Search code examples
pythongroup-byrolling-sum

How to do rolling sum with conditional window criteria on different index levels in Python


I want to do a rolling sum based on different levels of the index but am struggling to make it a reality. Instead of explaining the problem am giving below the demo input and desired output along with the kind of insights am looking for.

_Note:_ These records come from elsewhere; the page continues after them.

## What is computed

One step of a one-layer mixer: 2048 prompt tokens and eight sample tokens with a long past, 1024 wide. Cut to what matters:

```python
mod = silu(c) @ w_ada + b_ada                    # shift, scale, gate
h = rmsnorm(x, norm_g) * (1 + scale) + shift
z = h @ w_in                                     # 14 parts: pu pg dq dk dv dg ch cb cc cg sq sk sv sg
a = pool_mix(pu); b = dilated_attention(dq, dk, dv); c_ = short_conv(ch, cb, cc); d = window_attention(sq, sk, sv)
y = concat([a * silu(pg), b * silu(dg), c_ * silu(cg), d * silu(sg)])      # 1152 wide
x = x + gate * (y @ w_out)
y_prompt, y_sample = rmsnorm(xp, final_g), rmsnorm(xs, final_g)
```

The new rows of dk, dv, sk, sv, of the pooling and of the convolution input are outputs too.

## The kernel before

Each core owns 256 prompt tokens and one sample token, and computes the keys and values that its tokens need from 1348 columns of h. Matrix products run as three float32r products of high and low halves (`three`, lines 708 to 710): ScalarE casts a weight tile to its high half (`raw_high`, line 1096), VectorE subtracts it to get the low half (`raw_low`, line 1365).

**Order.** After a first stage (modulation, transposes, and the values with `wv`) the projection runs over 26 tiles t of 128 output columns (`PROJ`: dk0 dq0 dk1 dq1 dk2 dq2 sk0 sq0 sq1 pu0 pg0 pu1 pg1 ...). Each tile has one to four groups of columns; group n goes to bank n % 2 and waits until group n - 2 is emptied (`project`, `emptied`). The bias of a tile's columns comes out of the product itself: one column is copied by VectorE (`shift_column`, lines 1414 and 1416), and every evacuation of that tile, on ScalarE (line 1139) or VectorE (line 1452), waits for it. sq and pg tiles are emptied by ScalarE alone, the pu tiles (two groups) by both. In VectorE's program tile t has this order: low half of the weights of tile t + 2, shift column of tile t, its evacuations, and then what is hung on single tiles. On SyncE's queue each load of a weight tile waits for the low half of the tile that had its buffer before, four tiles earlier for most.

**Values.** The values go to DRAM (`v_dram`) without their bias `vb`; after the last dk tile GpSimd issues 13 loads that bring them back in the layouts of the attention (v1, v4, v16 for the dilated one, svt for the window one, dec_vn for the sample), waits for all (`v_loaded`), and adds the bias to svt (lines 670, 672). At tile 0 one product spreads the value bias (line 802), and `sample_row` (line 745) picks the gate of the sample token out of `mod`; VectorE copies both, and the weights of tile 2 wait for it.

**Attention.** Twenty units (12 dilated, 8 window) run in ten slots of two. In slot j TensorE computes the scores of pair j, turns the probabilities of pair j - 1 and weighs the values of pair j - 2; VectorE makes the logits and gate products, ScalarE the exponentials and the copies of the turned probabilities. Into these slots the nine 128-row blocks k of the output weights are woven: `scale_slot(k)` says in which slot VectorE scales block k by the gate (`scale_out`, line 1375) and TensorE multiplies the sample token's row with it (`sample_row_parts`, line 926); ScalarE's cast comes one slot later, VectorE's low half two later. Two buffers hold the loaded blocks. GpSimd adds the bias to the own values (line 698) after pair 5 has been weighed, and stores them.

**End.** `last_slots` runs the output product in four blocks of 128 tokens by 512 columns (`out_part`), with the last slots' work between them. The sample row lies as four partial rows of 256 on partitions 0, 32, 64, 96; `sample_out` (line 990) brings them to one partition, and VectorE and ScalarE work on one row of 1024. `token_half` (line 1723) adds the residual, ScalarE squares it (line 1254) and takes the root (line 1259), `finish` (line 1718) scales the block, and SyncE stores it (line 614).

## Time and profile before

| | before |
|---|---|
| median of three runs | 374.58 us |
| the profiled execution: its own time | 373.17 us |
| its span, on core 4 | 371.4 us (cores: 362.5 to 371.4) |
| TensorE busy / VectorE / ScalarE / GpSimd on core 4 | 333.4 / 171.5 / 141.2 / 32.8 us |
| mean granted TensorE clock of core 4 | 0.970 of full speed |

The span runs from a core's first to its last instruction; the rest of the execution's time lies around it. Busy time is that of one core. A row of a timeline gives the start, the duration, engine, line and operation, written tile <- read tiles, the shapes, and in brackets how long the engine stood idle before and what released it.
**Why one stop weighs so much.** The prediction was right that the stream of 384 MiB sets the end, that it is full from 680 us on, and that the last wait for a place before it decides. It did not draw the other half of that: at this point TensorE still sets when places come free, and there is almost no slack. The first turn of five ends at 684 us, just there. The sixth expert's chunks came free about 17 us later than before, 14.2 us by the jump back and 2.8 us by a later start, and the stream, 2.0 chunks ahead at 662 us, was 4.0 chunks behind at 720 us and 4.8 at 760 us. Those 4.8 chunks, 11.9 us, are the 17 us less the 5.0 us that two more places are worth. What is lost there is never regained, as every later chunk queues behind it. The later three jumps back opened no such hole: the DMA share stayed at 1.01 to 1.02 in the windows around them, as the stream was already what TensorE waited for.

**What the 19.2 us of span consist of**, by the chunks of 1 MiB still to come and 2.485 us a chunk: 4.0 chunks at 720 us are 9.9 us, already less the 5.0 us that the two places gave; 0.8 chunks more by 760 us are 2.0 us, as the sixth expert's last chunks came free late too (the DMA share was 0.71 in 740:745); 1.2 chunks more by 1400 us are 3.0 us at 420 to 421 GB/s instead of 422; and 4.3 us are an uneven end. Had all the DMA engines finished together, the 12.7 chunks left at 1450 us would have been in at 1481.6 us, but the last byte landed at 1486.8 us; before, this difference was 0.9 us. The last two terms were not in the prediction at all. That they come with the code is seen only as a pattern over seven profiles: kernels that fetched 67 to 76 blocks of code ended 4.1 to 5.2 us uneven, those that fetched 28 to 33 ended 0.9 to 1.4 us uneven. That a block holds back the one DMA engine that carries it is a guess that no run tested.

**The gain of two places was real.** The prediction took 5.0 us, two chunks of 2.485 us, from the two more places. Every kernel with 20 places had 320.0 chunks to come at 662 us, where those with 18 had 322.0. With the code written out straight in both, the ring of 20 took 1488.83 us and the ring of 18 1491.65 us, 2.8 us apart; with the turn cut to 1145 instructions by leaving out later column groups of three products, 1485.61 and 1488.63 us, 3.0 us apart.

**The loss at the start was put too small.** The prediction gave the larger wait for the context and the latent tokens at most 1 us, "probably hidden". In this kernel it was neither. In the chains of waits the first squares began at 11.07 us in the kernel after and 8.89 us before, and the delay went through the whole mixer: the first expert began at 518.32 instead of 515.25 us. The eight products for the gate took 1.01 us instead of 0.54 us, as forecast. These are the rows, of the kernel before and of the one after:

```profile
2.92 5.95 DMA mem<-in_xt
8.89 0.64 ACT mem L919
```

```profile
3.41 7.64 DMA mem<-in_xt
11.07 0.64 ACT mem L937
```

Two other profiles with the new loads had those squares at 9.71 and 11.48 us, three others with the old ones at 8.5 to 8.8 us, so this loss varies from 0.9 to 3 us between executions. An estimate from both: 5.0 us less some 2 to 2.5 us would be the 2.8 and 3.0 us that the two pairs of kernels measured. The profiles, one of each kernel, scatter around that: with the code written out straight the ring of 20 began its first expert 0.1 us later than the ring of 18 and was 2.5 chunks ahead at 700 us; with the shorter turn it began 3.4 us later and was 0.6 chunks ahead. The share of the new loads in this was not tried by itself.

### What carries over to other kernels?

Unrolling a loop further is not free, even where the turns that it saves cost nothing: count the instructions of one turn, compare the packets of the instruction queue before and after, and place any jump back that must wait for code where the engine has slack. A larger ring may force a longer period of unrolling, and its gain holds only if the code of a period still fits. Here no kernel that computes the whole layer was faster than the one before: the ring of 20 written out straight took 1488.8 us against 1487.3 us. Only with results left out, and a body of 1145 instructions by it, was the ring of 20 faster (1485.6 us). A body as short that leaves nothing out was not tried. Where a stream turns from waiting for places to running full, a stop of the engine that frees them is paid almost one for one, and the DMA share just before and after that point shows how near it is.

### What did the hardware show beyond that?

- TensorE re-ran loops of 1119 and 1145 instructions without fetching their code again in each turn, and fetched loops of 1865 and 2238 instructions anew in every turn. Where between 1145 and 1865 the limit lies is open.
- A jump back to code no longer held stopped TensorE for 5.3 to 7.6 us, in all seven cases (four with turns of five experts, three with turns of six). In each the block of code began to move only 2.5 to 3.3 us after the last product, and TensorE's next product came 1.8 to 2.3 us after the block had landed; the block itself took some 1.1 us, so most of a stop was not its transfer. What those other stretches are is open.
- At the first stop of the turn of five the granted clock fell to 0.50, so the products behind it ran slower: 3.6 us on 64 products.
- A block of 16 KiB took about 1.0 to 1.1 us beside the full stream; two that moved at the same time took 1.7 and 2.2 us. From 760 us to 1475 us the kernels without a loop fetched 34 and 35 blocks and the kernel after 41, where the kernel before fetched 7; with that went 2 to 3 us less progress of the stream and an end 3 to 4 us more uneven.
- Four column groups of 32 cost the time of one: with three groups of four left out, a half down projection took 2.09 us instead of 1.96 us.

So I have multiple brands and each of their sales of various item categories in different year month day grouped by as below. What I want is a dynamic rolling sum at each day level, rolled over a window on Year as asked.

for eg, if someone asks

Demo question 1) Till a certain day(not including that day) what were their last 2 years' sales of that particular category for that particular brand.

I need to be able to answer this for every single day i.e every single row should have a number as shown in Table 2.0.

I want to be able to code in such a way that if the question changes from 2 years to 3 years I just need to change a number. I also need to do the same thing at the month's level.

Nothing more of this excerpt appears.